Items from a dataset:

----------

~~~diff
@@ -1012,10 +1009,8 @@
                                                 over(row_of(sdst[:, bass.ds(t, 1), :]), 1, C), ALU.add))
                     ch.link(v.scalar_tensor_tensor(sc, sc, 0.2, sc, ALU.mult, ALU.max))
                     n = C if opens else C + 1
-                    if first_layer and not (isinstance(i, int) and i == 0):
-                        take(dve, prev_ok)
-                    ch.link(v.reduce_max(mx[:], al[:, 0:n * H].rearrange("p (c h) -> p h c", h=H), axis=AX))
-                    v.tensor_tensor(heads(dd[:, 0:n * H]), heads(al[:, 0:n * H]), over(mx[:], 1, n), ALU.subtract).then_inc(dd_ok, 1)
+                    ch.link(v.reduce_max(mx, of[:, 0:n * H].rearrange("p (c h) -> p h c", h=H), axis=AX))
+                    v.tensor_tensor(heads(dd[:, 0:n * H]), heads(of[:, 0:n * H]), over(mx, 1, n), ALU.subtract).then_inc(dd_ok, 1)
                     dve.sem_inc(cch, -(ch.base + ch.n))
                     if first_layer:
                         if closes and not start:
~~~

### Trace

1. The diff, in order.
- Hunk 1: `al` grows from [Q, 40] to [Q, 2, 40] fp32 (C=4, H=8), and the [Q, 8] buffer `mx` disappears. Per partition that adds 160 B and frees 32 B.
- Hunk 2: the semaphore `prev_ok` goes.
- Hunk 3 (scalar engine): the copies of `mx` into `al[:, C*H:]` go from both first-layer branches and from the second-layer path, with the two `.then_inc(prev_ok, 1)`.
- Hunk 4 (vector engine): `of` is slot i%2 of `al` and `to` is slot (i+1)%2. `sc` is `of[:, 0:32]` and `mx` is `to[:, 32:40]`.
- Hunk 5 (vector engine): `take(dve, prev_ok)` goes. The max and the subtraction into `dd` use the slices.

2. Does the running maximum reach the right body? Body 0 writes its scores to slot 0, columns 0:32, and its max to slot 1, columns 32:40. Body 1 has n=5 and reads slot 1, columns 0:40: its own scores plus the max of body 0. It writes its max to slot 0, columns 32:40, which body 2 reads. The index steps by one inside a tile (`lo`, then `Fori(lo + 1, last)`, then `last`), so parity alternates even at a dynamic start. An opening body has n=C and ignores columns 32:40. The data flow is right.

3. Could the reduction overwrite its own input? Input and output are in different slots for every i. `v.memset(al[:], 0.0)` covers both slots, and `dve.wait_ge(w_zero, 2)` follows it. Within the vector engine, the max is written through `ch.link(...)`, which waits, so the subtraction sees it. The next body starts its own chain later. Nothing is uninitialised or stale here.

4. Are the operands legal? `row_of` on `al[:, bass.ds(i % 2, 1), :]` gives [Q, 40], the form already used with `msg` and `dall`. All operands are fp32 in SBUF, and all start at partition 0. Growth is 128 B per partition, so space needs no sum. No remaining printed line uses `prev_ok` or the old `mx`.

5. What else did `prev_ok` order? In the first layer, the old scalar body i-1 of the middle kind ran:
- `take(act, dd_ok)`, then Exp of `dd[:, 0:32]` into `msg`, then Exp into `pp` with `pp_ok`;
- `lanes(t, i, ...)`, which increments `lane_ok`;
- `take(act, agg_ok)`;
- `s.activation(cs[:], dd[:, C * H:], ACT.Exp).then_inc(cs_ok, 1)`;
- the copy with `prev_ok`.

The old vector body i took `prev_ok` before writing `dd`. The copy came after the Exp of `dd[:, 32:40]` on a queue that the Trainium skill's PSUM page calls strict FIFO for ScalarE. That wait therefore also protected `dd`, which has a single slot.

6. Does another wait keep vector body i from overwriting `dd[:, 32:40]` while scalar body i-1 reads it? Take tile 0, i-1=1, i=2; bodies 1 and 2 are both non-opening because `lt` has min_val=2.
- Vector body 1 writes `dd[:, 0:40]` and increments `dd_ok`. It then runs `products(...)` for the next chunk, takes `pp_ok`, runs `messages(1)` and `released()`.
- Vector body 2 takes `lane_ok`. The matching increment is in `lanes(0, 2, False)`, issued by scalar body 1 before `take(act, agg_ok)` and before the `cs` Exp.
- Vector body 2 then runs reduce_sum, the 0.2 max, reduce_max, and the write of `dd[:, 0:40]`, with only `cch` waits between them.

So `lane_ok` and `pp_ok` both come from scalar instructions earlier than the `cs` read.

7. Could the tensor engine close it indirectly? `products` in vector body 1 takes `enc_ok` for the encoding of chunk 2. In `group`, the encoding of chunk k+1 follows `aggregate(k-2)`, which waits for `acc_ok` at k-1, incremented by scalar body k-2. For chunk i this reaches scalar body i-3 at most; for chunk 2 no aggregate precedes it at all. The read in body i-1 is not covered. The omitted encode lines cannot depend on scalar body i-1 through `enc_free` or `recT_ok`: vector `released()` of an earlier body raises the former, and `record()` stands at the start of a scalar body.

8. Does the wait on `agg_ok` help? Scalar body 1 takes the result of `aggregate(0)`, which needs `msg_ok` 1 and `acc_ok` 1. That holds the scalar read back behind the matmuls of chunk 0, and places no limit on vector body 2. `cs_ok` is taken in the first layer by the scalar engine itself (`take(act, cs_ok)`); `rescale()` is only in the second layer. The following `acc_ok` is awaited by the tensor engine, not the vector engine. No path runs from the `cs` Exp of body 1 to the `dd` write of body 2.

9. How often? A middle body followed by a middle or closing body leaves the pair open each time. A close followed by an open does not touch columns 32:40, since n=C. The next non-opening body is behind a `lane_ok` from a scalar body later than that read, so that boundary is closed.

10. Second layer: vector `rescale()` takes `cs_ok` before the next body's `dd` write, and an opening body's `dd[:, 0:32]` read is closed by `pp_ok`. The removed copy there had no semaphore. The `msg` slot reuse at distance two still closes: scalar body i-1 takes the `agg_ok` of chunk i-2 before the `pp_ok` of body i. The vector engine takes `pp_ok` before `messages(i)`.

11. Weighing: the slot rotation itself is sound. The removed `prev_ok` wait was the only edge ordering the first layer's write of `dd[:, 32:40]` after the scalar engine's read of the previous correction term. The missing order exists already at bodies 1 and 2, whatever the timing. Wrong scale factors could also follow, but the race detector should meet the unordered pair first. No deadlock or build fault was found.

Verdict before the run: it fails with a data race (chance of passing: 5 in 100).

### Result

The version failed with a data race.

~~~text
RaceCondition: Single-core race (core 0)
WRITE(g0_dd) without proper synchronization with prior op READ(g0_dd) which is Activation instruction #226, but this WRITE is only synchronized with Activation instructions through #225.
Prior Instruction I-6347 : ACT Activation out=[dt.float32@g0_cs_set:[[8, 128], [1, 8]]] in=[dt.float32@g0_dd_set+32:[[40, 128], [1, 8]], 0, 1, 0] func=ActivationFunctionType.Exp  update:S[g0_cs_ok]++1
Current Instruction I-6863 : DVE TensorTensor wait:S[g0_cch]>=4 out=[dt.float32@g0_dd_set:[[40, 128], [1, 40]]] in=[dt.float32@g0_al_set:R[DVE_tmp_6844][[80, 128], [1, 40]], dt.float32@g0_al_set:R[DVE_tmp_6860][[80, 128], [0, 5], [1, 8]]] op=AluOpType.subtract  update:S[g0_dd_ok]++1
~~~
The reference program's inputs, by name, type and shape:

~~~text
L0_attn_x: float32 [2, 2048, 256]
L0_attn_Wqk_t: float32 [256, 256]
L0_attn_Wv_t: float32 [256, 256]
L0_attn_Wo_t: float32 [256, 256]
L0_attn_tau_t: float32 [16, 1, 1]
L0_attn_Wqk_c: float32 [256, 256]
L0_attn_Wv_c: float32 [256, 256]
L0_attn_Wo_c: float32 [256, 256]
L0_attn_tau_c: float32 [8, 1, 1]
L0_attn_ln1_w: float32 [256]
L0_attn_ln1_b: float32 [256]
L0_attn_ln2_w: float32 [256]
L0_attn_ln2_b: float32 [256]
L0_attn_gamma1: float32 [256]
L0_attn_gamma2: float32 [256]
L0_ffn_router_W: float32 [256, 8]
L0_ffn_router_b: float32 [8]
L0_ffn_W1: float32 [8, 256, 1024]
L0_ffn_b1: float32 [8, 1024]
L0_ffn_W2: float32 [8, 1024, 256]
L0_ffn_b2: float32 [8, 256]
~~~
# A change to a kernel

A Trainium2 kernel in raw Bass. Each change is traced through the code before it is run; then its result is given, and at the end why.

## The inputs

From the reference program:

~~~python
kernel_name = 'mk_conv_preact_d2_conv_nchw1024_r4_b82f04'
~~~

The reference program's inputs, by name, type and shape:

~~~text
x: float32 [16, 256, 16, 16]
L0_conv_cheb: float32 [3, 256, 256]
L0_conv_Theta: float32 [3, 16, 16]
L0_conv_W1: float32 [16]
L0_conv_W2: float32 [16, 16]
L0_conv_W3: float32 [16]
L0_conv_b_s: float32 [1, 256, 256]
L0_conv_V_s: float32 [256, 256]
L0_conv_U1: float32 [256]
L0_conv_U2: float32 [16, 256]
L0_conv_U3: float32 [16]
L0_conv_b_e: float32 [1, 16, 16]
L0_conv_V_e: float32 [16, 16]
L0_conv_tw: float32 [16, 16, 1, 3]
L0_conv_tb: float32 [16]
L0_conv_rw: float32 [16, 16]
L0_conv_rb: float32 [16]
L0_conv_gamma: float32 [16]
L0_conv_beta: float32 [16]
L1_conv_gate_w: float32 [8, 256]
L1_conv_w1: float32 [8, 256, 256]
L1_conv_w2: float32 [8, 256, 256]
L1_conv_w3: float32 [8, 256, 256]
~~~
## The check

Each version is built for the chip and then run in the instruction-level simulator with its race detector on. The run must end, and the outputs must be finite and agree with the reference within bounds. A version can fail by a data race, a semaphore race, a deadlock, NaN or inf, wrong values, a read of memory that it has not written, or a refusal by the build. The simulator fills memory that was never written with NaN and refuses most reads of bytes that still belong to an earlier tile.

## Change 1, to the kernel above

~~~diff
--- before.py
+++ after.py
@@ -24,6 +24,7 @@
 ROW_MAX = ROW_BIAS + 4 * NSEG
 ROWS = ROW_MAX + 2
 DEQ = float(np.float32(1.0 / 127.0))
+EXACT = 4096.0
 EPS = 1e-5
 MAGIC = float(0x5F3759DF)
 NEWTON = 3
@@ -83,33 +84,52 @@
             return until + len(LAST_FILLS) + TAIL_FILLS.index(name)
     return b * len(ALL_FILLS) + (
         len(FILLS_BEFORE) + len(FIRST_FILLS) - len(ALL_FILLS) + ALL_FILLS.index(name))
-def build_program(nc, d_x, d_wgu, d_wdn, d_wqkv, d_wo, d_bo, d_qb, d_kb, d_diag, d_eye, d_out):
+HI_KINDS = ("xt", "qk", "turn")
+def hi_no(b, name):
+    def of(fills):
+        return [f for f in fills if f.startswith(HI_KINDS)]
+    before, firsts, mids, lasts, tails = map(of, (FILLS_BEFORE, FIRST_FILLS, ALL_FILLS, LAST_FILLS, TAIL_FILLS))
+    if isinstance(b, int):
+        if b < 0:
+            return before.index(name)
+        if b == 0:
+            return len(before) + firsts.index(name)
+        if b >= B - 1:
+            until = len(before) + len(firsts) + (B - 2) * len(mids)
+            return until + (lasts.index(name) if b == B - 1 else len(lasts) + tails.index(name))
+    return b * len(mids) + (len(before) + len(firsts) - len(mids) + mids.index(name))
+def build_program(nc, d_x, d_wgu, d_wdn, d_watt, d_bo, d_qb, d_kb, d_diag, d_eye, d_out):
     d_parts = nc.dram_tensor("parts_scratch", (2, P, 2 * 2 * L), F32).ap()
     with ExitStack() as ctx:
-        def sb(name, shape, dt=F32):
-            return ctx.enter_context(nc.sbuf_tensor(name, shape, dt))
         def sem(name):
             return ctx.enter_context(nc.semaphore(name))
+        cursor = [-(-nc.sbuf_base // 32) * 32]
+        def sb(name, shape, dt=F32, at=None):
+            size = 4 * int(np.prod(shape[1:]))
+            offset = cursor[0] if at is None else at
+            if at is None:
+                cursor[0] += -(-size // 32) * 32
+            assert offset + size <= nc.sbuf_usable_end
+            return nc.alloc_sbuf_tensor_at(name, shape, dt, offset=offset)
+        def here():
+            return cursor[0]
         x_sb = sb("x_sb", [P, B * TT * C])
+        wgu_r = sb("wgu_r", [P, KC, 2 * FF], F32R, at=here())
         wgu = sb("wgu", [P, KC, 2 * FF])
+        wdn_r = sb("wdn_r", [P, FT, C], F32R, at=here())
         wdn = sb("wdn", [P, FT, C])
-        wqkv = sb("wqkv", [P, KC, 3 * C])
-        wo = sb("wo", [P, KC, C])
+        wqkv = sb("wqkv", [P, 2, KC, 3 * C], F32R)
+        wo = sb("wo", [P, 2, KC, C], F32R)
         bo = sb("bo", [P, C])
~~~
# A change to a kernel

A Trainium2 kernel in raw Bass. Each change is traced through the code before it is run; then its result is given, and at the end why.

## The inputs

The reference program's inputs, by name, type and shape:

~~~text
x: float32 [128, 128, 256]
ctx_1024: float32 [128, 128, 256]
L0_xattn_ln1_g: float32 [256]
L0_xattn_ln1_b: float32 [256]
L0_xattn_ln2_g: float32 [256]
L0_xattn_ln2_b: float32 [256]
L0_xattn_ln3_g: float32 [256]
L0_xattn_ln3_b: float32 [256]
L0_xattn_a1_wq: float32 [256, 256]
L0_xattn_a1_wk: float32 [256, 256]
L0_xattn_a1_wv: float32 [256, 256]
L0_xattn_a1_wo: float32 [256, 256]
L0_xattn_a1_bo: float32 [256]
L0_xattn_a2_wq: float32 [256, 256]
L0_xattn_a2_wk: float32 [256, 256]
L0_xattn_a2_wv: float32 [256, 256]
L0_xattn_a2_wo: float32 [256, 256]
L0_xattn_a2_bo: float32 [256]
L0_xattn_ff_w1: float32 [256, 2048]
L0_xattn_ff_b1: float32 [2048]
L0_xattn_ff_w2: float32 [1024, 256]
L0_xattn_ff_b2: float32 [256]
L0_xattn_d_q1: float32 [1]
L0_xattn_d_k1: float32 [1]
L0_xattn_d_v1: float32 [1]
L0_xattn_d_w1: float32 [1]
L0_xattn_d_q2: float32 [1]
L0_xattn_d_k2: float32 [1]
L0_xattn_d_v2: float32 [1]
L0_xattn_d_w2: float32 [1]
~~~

----------

Your objective: Exactly the lines above from the one with "frees 32 B." to the one with "- Hunk 2: the", both included, are to be quoted; leave the rest out.

Response box:
- Hunk 1: `al` grows from [Q, 40] to [Q, 2, 40] fp32 (C=4, H=8), and the [Q, 8] buffer `mx` disappears. Per partition that adds 160 B and frees 32 B.
- Hunk 2: the semaphore `prev_ok` goes.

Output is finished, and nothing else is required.